I would like to to know if this is a known limitation/bug. Hopefully, someone mare familiar in this area can help in explaining this behavior.

1 Solution

woodcock
Esteemed Legend

You are probably running in to this well-known problem:

http://blogs.splunk.com/2011/10/07/cannot-search-based-on-an-extracted-field/

The solution is to put this into fields.conf in the same directory that you have your field extractions (where props.conf is):

[app]
INDEXED_VALUE = false

View solution in original post

cpride_splunk
Splunk Employee
Splunk Employee

To do some more in depth explanation - but this doesn't actually have much of a solution.

First we need to cover how we actually index the strings in raw, which we then use for searching the index.

For simplicity I'm going to reduce the examples above so that they just use the app piece of the events and searches -- So you have:

app="uat_staging-mgmr"
app=uat_staging-mgmr
app="uat_staging-mgmr"
app=uat_staging-mgmr
app=uat_staging-mgmr
app="uat_staging-mgmr"

So you have two families of value there. You have quoted and un-quoted. The way we break this up when we are indexing is we rely on the configuration values in a file segmenters.conf. There are bunch of things in there but the main things we care about are that there are MAJOR and MINOR segments at the top level.

When we are indexing we first break things by MAJOR segmenters and index the resulting tokens and then additionally break on MINOR segmenters and index those tokens. Given the example values the segmenters that matter in this case (there are more than just these go look at the file if you want to see more):

MAJOR = " %20 # This is using url encoding for characters that needed it.
MINOR = _ - =

There are only really two types of events and as a results of the breaker we get these tokens:

 a. app="uat_staging-mgmr" 
   Tokens(with MAJOR): app= | uat_staging-mgr 
   Tokens(with MINOR): app | uat | staging | mgr
 b. app=uat_staging-mgmr 
   Tokens(with MAJOR): app=uat_staging-mgr
   Tokens(with MINOR): app | uat | staging | mgr

So note that the '"' characters impact how we break up the major tokens because '"' is a major breaker, also note that '=' is not a major breaker.

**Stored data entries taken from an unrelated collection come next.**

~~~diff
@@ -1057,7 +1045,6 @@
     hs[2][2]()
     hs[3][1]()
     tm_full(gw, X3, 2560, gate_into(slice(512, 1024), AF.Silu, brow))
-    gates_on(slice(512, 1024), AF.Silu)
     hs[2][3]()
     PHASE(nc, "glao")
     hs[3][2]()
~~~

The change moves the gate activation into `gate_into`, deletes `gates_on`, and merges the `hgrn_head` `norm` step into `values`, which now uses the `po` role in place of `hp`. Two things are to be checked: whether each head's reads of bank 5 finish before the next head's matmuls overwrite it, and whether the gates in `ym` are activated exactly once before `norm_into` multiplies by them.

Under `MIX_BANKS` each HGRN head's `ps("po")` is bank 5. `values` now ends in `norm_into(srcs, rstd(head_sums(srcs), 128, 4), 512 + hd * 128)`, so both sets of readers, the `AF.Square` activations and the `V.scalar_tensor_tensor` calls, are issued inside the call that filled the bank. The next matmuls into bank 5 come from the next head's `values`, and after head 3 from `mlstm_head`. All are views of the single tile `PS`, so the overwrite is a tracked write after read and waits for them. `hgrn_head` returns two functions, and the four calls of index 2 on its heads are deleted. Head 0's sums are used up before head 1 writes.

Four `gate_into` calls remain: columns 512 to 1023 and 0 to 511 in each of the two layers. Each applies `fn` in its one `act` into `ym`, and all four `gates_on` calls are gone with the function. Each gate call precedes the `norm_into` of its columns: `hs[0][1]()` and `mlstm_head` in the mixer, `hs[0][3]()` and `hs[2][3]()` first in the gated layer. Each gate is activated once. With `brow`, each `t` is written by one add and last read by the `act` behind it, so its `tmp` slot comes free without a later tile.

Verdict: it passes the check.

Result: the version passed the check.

So on to how we treat our searches.

I'm going to skip over a lot of complications (transforms, lookups, calculated fields, indexed fields, eventtypes, etc.). A abbreviated primer, search is done in a number of phases.
1. Search against index
- This has to use the tokens that we discuss above, so we need to adjust the search for that. This is also where LISPY applies.
2. ...
3. Field Extractions
4. ...
5. Post Filter
- This is where we actually assert the field value equivalence.
6. ...

So for these searches:

 1. app="uat*" 
 2. app="uat*staging-mgmr" 
 3. app="uat_staging*mgmr" 
 4. app="uat*staging*mgmr"

So from these for the first part we need to prepare the LISPY for our purposes we treat all breakers both MAJOR and MINOR at the indexing level as MAJOR for search. Wildcards however do not count as breakers by necessity. (So that 'foo' is matched by 'f*o'.) So that results in the following LISPY strings:

 1. [AND uat* ]
 2. [AND mgmr uat*staging ] 
 3. [AND staging*mgmr uat ] 
 4. [AND uat*staging*mgmr ]

Now comparing these to the events and the tokens above:

[AND uat* ]

This will match against all of the events because all of them have a 'uat' token.

[AND uat*staging mgmr] 

This one 'mgmr' matches the token from the minor breakers but 'uat*staging' does not match any token as no token starts with 'uat' and ends with 'staging'.

[AND uat staging*mgmr]

This one 'uat' matches the token from the minor breakers but 'staging*mgmr' does not match any token as no token starts with 'staging' and ends with 'mgmr'.

[AND uat*staging*mgmr]

This one 'uat*staging*mgmr' matches no minor tokens, and for major tokens in the case where the major breakers resulted in a token 'uat_staging-mgmr' (event (a) above.) it matches. This was the case with the quoted value what had a major breaker after the '=' but in the events with an unquoted value there was no major breaker after the '=' resulting a large major token which doesn't begin with 'uat' it begins with 'app' thus this does not match.

So in summary:
- Wildcards across punctuation, particularly midfix wildcards, make matching searches much more complicated.
- As mentioned above by @splunkIT there are known defects tracking this. So far however we don't have a good solution that doesn't have an undesirable performance impact.
- The work-around suggested by @woodcock basically flags us to not use this field in the LISPY and rely on post filtering exclusively.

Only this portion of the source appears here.